CUBA faces enormous challenges. This is true ever since the mafia and US big business were driven from the island.
But today it faces difficulties deepened by the tightening US blockade, the loss of its tourism revenues caused by the Covid-19 pandemic and the greater potency of new variants of the virus.
Even our state-affiliated BBC is compelled to acknowledge the remarkable resilience of Cuba’s comprehensive national health service, which in normal times delivers positive health outcomes unknown in the rest of Latin America and which are not even universally available to working people in North America.

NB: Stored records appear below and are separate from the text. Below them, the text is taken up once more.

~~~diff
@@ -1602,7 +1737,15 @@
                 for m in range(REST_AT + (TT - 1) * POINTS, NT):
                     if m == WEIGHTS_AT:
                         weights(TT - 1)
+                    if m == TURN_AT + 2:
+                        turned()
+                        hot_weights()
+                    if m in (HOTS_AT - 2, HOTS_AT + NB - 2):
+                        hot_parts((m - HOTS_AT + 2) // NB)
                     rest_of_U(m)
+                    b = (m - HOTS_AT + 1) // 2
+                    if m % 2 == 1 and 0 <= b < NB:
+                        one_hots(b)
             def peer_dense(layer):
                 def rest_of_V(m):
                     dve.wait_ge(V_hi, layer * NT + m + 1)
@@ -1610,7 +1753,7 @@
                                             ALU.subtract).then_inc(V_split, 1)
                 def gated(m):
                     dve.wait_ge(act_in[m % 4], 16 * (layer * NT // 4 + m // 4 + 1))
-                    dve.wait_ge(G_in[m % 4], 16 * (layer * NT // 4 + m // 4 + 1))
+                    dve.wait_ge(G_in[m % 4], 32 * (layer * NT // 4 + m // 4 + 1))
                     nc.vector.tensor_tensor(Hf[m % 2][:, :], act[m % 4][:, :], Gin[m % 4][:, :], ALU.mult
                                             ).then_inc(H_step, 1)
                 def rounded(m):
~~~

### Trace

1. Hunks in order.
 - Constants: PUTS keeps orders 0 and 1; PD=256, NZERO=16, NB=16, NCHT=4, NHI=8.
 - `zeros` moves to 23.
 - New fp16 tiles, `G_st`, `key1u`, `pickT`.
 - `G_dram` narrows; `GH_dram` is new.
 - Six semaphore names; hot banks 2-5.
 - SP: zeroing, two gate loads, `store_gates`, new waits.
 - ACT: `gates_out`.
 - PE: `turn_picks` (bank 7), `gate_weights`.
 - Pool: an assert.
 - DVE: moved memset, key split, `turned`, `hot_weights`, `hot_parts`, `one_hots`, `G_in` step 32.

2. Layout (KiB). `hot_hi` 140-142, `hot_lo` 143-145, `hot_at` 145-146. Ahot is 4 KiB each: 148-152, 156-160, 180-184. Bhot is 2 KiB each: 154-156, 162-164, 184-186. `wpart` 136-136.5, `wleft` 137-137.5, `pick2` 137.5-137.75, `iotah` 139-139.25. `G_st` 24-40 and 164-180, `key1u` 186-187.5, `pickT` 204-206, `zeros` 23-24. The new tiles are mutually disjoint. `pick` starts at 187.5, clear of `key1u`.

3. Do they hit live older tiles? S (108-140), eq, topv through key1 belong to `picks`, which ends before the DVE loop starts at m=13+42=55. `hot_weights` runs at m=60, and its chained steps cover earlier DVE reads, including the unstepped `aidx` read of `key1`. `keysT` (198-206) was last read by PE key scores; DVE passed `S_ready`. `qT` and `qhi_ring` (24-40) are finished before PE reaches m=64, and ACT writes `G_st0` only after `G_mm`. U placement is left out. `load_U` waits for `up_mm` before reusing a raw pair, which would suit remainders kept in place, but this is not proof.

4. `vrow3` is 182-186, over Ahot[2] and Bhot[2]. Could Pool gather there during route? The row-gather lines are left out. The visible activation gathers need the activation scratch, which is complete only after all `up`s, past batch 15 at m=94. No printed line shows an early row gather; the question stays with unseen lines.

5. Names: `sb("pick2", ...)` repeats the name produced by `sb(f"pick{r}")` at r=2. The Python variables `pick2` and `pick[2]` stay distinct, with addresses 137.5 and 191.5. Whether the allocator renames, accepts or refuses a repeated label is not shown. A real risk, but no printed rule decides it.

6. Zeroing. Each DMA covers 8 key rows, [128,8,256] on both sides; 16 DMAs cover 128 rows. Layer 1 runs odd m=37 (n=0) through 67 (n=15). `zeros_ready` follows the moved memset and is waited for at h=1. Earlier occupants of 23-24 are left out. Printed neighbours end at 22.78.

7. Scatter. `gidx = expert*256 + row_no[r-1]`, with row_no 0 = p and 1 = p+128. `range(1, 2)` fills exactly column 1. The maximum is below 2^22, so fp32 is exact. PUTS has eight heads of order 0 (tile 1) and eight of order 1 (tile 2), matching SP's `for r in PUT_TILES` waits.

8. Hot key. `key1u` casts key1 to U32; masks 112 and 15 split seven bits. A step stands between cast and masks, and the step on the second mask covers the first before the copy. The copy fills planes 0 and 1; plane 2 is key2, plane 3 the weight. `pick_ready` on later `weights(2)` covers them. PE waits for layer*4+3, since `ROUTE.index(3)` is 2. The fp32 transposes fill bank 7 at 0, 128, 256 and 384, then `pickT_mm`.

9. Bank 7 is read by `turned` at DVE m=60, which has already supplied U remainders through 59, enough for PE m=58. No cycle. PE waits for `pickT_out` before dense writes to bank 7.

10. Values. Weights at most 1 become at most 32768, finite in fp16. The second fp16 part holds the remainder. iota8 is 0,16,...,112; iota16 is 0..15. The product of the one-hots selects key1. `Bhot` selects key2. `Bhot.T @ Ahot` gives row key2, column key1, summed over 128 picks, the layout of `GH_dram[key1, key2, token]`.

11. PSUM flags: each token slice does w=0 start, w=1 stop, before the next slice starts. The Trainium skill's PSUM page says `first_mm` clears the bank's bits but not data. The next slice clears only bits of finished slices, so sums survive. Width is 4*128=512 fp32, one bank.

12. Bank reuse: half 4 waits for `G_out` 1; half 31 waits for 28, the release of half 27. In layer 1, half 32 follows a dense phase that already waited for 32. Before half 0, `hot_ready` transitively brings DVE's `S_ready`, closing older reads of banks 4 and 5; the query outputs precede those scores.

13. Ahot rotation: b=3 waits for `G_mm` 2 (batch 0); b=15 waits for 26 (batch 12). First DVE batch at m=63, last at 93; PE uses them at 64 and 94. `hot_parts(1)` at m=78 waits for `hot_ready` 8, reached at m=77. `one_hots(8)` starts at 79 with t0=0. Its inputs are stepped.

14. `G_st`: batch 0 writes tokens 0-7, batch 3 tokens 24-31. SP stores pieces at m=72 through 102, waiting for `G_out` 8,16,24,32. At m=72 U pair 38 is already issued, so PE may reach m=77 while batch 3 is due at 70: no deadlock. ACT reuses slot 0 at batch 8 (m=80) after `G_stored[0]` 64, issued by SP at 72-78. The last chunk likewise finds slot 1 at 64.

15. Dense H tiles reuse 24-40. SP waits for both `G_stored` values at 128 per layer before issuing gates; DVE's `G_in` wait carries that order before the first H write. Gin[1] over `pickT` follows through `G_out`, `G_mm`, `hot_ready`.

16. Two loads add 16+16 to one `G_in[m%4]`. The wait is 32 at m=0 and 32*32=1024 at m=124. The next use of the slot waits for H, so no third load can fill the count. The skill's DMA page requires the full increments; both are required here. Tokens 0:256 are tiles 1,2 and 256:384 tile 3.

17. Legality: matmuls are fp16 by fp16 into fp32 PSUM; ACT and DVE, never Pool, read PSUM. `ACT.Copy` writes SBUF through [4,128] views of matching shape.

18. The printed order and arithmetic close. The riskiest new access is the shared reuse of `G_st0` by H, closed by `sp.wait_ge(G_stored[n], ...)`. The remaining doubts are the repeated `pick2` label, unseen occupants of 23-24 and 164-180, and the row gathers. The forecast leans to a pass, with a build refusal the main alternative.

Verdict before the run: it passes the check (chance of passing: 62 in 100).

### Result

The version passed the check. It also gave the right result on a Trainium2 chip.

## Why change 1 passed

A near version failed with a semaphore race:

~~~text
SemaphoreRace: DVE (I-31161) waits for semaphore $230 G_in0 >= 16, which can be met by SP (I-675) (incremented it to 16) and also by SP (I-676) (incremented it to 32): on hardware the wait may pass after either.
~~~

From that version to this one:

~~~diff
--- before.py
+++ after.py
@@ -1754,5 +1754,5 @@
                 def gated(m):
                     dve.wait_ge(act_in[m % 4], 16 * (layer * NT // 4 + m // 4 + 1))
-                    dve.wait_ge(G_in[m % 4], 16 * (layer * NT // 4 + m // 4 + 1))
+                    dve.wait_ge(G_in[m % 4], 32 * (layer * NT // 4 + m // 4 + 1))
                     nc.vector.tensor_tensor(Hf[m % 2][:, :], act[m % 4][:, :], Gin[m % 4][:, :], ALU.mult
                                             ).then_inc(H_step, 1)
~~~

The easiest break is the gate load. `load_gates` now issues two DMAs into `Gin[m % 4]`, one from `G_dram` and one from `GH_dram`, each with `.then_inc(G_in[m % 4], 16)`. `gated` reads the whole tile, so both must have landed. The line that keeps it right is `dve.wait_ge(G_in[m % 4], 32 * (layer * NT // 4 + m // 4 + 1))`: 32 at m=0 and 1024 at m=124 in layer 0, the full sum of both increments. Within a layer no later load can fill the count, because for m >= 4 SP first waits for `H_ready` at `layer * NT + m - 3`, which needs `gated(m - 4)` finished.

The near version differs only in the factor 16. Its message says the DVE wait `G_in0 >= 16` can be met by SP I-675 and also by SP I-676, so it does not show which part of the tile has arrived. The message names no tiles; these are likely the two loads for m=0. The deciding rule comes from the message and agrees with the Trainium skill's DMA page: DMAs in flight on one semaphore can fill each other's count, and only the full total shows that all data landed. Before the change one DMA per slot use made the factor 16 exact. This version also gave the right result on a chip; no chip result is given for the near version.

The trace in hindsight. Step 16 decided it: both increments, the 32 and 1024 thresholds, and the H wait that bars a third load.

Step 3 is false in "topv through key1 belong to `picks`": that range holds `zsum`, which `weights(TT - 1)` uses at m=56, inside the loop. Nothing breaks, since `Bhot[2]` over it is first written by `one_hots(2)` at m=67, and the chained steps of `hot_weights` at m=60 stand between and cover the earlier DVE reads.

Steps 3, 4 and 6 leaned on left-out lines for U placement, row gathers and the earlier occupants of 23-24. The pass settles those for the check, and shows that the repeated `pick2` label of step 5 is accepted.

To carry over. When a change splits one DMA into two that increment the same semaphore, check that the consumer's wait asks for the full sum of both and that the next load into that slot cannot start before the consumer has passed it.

Even so, deprived of basics such as hypodermic needles by the US blockade — backed at the UN only by apartheid Israel — Cuba is facing a sharpening coronavirus crisis amid deep economic problems that arise not from the socialist nature of its economy but from the pressure exerted by US capital.
There are some who hope that humanitarian instincts, political pressure and a hitherto absent goodwill might effect a change in the stance taken by Joe Biden’s administration and lessen the blockade to allow food, fuel and medical aid to the island.
This misses the point. The whole purpose of the blockade is to create the effect we see today. This is to encourage in the minds of some Cubans the idea that the overthrow of popular power in Cuba will grant them access to untold capitalist riches.
Of course, everyone who casts their eyes over Latin America knows that the opposite is true and that a US presence carries with it the danger of dictatorship, the reality of repression and the dominance of foreign capital.
The hunger and deprivation are real. The immediate US strategy is to further impoverish Cubans.
Decorated with a lavishly funded and mendacious media offensive, it exists to create a crisis to clear the ground for a “humanitarian intervention” that would give the US a direct physical bridge into the island.
This is the logic of the “CubaSOS” scheme concocted by US intelligence and now to be funded by the state revenues of Florida.
The social media networks of US big business are already playing an active role in these manoeuvres.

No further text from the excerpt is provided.